Several emerging applications of ISM2 antibodies present exciting opportunities for reproductive biology research:

• Biomarker Development: Given the observed decrease of ISM2 in preeclampsia, longitudinal studies could evaluate its potential as an early predictive biomarker. This would require careful standardization of collection protocols and establishment of reference ranges across gestational ages .

• Functional Studies: Combining antibody-based detection with functional assays (e.g., angiogenesis assays, cell migration, invasion assays) could elucidate ISM2's precise role in placental development and pathology.

• Single-Cell Analysis: Application of ISM2 antibodies in single-cell protein profiling techniques could reveal cell-specific expression patterns within the heterogeneous placental tissue, potentially identifying specific cellular sources of ISM2 and their alteration in pathological conditions.

• Therapeutic Target Evaluation: The potential angiogenic function of ISM2 suggests it could be investigated as a therapeutic target. Neutralizing antibodies against ISM2 could be tested in appropriate models to evaluate effects on pathological angiogenesis.

• Multi-omics Integration: Combining antibody-based protein detection with genomic, transcriptomic, and metabolomic data could provide comprehensive insights into ISM2 regulation and function in reproductive processes.

How might ISM2 antibodies contribute to understanding the molecular mechanisms of preeclampsia?

ISM2 antibodies offer significant potential for elucidating preeclampsia mechanisms:

• Temporal Expression Patterns: Using ISM2 antibodies to track expression changes throughout normal pregnancy and in preeclampsia development could identify critical timepoints when ISM2 dysregulation begins .

• Signaling Pathway Analysis: Combining ISM2 detection with phospho-specific antibodies against downstream signaling molecules could map the signaling networks influenced by ISM2 in placental tissue.

• Co-localization Studies: Dual immunofluorescence staining with ISM2 antibodies and markers of specific placental cell types (trophoblasts, endothelial cells) could identify the cellular sources and targets of ISM2 action.

• Functional Blocking Studies: In appropriate ex vivo models (such as placental explants), blocking antibodies against ISM2 could help determine whether reduced ISM2 is causative or consequential in preeclampsia pathophysiology.
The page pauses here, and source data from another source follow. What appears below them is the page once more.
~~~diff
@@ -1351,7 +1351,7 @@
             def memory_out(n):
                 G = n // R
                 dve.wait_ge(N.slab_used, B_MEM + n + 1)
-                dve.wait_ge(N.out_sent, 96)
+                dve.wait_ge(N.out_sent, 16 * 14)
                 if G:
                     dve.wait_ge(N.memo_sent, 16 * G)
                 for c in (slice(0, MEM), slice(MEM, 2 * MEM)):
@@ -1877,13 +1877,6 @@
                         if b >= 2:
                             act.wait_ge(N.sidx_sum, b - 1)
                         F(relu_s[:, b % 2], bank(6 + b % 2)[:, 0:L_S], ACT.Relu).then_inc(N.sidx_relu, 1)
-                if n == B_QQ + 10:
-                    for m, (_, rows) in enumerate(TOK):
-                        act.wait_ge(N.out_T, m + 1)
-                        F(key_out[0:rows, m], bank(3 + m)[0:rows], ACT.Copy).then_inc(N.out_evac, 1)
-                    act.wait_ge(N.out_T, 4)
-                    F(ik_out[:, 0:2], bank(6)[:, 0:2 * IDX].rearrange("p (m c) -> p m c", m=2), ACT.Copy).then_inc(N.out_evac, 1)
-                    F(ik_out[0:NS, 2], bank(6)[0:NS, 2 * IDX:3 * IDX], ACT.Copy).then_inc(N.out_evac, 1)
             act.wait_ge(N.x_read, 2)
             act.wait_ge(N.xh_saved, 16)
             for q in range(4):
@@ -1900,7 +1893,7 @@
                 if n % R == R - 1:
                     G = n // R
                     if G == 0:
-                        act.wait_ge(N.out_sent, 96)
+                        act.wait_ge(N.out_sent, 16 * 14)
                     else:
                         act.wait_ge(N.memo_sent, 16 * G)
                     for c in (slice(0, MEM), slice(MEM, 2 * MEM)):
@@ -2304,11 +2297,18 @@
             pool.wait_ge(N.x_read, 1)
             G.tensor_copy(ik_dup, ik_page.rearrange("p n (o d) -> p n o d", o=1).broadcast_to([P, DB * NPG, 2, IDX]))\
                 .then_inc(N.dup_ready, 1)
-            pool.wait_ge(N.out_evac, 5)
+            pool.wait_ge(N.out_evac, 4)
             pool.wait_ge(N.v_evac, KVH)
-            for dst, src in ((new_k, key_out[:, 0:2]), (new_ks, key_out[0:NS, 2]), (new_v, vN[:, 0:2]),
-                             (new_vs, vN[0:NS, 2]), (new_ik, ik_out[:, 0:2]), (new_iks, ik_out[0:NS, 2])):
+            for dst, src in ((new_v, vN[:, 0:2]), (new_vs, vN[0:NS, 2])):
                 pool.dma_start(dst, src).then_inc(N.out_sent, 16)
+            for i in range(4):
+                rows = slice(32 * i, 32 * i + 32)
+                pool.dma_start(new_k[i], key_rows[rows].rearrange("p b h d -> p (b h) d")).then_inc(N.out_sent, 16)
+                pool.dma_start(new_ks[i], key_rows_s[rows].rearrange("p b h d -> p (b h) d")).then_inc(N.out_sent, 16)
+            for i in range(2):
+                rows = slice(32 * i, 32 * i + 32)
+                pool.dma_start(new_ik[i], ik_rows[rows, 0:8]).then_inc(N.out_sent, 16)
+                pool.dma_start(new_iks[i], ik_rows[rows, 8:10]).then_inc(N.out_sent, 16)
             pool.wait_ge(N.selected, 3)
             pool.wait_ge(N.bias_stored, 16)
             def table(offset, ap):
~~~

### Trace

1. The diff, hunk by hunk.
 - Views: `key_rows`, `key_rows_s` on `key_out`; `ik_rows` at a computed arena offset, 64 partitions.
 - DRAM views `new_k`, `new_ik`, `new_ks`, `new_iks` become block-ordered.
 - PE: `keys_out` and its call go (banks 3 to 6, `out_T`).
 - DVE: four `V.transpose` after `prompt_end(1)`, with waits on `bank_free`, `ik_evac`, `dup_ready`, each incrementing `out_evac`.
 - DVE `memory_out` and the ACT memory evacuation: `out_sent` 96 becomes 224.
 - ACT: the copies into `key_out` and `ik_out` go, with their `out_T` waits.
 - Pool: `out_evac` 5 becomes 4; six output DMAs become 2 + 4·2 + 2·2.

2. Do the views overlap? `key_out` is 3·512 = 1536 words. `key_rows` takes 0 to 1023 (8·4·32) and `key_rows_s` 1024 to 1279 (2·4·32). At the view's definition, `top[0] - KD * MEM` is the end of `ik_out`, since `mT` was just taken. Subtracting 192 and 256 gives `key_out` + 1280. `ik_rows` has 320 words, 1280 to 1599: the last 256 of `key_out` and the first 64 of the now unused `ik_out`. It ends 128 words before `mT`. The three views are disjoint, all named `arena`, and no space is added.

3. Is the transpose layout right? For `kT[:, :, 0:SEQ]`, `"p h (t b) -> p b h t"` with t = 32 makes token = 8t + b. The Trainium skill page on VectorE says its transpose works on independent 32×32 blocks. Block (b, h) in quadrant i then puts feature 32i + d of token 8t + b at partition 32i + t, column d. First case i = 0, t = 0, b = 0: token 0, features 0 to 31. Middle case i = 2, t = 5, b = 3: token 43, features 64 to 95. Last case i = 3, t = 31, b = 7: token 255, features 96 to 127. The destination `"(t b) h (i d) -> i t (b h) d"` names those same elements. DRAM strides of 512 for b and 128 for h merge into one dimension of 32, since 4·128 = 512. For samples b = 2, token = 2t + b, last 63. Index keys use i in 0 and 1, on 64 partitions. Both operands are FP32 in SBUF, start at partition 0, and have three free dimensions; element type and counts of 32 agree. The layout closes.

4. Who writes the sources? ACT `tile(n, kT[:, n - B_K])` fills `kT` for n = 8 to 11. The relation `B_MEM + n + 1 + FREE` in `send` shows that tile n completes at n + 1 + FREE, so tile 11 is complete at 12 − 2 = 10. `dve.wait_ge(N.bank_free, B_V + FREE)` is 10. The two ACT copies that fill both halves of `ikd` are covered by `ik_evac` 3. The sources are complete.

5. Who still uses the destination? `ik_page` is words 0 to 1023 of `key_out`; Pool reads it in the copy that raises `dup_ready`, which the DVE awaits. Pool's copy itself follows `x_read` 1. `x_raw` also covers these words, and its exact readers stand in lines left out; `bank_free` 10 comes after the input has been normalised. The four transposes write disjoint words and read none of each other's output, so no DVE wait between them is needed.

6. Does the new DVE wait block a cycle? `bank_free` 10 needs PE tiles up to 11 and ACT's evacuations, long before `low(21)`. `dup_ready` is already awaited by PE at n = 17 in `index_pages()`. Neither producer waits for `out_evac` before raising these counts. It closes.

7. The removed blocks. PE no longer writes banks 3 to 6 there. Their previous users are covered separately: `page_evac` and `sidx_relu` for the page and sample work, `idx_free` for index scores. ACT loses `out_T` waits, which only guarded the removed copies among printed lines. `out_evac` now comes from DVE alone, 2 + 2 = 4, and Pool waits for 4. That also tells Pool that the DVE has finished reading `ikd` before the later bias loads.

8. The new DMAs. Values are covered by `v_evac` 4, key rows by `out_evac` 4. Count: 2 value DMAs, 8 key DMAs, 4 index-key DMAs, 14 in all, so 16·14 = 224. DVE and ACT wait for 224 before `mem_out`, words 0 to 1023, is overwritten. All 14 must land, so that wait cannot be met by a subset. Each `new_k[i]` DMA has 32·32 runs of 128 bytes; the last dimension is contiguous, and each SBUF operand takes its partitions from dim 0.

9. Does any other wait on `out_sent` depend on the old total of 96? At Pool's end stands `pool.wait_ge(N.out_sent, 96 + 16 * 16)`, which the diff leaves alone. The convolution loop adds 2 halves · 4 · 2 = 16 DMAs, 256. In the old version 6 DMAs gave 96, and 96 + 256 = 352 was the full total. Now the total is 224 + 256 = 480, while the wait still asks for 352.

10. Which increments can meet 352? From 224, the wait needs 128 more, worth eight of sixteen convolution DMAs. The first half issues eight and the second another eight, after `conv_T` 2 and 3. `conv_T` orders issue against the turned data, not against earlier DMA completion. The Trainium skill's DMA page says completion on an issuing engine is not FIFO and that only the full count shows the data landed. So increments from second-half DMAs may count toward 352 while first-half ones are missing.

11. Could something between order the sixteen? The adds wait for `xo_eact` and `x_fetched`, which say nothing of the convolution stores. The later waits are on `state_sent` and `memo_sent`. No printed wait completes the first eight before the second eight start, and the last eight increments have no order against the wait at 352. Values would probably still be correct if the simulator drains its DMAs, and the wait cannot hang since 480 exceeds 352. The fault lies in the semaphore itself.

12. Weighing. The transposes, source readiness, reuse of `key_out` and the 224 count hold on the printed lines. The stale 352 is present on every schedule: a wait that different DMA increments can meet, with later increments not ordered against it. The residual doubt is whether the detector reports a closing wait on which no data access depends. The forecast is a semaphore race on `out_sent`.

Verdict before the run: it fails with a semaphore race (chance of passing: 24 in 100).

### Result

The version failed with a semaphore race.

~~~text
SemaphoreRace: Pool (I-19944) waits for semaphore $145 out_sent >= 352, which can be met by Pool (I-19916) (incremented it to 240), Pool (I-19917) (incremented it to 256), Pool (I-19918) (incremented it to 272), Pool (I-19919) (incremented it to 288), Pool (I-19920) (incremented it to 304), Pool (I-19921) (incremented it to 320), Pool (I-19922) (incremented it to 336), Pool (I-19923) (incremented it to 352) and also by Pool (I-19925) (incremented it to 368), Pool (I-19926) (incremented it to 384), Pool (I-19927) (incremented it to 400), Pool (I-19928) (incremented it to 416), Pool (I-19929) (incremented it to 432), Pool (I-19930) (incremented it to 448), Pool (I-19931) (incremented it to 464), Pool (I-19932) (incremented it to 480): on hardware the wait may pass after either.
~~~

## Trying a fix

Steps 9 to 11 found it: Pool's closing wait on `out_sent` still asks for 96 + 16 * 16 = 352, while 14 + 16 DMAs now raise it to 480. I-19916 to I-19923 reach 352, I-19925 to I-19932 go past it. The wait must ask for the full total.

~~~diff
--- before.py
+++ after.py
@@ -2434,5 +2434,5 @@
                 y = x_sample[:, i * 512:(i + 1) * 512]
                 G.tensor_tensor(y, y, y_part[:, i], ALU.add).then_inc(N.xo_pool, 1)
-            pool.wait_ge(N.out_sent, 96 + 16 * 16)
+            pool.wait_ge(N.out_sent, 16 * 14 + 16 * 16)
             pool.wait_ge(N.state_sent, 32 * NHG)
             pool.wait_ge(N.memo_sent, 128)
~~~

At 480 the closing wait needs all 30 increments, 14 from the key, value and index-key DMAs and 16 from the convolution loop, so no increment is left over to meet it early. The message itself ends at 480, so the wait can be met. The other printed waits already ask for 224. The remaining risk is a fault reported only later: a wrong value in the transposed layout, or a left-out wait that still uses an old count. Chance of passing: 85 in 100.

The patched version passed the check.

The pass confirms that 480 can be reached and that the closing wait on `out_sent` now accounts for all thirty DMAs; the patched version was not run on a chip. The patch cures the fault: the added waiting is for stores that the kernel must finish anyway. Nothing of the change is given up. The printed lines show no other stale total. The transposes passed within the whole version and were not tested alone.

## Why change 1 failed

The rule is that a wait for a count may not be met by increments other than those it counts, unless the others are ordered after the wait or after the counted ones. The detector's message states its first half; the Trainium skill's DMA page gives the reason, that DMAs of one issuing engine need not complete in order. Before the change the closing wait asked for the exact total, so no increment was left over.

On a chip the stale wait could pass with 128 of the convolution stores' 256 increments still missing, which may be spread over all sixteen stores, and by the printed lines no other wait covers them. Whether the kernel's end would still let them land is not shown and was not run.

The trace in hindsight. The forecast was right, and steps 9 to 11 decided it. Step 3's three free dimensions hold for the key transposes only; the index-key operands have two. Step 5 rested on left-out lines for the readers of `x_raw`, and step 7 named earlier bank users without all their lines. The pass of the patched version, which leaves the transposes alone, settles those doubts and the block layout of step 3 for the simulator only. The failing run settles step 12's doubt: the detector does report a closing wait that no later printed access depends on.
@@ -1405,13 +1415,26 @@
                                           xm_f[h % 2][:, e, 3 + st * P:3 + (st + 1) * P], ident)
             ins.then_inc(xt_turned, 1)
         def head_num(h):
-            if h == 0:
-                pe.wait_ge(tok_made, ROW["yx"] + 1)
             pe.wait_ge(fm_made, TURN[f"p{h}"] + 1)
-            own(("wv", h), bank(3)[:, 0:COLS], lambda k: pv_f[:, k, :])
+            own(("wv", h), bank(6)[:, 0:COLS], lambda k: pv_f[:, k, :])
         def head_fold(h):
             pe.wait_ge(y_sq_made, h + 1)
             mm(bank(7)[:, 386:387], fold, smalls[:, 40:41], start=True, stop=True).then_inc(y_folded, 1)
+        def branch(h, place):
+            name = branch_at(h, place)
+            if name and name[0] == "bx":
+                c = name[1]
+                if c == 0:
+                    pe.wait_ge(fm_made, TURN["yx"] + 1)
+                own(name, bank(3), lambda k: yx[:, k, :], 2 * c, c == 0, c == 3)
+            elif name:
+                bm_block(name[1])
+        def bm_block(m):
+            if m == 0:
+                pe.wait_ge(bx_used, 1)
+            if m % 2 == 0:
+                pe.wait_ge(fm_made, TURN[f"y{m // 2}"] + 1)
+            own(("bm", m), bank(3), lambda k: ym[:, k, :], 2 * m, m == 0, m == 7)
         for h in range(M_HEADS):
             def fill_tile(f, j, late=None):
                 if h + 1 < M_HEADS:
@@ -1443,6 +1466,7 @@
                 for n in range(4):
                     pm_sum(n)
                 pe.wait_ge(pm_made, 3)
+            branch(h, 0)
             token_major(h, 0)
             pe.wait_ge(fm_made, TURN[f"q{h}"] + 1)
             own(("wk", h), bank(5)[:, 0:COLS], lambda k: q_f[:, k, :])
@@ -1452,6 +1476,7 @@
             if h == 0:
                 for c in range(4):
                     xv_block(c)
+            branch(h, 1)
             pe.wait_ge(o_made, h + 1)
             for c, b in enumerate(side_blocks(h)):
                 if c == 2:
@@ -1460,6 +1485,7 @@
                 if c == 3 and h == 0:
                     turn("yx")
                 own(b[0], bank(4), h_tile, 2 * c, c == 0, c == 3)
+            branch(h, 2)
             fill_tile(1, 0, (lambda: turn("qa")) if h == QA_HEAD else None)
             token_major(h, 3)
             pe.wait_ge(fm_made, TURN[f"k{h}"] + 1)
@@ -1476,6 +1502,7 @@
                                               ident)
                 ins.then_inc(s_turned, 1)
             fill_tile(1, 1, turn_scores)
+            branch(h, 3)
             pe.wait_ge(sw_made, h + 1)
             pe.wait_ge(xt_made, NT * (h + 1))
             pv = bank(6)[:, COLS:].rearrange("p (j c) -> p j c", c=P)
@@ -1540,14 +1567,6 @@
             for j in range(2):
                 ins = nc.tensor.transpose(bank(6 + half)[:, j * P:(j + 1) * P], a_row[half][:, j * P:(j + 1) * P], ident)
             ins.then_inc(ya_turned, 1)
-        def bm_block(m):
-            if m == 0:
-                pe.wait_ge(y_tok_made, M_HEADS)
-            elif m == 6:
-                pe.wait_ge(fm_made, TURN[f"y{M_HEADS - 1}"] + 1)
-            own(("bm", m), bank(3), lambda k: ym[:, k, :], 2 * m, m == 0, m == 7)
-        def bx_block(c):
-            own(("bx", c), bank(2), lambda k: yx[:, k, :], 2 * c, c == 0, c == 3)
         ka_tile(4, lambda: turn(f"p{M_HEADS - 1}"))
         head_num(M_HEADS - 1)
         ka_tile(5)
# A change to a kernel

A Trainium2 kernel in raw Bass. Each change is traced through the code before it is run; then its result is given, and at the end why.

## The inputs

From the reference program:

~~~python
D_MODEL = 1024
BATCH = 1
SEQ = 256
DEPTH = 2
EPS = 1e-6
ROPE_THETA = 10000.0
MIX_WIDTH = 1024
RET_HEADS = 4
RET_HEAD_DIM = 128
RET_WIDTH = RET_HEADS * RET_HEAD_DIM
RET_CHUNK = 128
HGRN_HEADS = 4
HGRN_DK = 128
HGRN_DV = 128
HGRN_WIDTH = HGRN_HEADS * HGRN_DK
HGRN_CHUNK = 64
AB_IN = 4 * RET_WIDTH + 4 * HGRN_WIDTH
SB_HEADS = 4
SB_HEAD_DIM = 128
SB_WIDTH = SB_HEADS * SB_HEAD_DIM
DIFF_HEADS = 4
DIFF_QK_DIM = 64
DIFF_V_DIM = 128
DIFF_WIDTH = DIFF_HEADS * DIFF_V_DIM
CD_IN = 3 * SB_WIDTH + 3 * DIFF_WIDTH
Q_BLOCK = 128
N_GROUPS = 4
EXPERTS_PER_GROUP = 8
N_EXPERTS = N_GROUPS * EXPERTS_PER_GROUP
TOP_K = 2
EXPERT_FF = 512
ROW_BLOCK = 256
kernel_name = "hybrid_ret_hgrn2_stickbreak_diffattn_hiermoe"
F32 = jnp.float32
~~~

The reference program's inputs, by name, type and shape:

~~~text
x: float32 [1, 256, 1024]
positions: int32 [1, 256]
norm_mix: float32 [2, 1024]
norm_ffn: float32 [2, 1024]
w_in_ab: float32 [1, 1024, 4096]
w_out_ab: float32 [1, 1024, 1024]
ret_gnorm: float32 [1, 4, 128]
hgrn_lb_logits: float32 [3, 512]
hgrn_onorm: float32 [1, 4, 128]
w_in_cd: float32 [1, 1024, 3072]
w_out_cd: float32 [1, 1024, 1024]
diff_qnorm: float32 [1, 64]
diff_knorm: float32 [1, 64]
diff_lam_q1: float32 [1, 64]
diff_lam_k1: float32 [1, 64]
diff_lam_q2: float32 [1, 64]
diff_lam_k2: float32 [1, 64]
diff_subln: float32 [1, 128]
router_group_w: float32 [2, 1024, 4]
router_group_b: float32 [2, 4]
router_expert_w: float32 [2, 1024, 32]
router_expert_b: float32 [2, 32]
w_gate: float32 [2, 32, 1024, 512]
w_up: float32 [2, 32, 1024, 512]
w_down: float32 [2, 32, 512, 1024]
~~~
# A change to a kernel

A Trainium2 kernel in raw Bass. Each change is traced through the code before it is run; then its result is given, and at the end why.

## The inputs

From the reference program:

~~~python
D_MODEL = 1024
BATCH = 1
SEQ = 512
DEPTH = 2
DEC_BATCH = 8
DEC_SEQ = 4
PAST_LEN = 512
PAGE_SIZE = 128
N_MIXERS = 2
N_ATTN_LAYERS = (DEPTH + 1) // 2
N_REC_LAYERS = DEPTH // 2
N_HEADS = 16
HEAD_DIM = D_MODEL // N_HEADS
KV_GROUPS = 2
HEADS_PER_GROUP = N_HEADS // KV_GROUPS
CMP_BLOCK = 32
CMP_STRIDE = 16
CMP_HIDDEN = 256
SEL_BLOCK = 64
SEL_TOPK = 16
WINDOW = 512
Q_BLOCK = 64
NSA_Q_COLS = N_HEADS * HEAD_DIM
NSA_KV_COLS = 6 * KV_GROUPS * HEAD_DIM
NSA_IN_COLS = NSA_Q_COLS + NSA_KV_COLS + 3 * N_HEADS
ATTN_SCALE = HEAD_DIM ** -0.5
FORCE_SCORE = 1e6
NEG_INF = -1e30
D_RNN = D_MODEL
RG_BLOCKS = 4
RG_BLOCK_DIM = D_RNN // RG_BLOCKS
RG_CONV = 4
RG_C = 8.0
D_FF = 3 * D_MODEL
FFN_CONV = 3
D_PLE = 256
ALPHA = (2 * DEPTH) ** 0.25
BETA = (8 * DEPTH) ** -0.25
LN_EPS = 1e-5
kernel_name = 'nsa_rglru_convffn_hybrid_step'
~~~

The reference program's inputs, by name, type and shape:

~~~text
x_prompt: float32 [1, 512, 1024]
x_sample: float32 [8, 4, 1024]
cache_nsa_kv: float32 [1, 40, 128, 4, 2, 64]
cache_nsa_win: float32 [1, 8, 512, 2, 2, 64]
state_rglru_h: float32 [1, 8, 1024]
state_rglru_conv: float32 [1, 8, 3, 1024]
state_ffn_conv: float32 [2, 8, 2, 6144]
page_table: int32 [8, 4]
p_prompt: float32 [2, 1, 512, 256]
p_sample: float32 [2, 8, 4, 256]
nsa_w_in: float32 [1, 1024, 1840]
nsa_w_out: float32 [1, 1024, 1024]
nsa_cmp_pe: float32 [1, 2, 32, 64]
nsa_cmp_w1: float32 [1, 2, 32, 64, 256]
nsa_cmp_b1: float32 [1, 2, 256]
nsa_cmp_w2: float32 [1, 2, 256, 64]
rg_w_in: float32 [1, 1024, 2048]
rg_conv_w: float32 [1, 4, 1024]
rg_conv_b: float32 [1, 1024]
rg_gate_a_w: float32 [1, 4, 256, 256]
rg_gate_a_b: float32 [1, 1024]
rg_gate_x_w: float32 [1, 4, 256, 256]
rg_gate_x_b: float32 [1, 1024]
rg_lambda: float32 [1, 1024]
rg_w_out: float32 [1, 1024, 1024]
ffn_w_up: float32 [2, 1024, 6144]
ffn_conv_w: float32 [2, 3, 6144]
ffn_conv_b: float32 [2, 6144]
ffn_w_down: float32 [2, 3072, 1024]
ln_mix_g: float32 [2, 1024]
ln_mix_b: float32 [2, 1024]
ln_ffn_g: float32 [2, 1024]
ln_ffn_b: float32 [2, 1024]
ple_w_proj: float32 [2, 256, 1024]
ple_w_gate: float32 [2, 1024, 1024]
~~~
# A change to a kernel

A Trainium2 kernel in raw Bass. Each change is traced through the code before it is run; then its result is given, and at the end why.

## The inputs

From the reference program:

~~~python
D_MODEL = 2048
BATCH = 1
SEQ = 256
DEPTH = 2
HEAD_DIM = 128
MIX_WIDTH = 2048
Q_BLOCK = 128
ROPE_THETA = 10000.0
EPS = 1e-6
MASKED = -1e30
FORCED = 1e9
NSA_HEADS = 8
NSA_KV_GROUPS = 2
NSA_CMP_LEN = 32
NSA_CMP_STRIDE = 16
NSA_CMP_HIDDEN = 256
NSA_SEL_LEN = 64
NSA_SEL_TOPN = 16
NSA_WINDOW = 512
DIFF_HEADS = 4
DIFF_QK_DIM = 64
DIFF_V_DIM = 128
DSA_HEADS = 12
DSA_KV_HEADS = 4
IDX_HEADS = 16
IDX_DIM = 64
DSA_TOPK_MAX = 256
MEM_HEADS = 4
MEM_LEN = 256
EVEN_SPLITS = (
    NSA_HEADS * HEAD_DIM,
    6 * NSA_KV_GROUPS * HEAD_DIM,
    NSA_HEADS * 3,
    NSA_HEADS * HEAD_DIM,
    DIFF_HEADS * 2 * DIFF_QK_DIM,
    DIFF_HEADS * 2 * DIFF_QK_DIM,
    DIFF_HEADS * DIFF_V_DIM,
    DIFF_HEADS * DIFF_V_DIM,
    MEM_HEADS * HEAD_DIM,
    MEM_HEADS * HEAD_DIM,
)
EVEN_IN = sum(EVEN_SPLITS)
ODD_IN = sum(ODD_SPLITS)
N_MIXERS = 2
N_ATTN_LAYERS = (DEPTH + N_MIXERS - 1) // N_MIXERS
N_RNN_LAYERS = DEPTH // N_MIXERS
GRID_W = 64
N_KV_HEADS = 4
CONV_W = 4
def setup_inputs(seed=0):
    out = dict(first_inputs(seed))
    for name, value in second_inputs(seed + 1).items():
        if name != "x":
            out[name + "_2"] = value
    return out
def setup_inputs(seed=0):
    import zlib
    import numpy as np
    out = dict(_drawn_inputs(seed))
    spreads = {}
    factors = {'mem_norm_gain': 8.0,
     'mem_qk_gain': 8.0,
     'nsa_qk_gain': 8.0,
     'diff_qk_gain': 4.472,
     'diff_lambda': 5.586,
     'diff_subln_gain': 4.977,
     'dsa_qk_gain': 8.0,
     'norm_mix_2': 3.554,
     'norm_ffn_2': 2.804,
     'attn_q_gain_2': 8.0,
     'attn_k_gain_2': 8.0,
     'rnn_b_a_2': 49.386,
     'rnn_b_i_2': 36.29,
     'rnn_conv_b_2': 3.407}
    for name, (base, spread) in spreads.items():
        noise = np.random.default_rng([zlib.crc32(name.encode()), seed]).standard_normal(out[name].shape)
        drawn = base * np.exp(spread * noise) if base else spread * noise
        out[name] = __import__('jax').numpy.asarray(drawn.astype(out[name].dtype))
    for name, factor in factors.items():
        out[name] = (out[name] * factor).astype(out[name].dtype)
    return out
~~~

• Comparative Studies: Systematic analysis of ISM2 expression in different hypertensive disorders of pregnancy (preeclampsia, gestational hypertension, chronic hypertension) could clarify whether ISM2 reduction is specific to preeclampsia or a general feature of pregnancy-related hypertensive conditions .

By implementing these advanced approaches, researchers can leverage ISM2 antibodies to gain deeper insights into the complex pathophysiology of preeclampsia and potentially identify new therapeutic targets.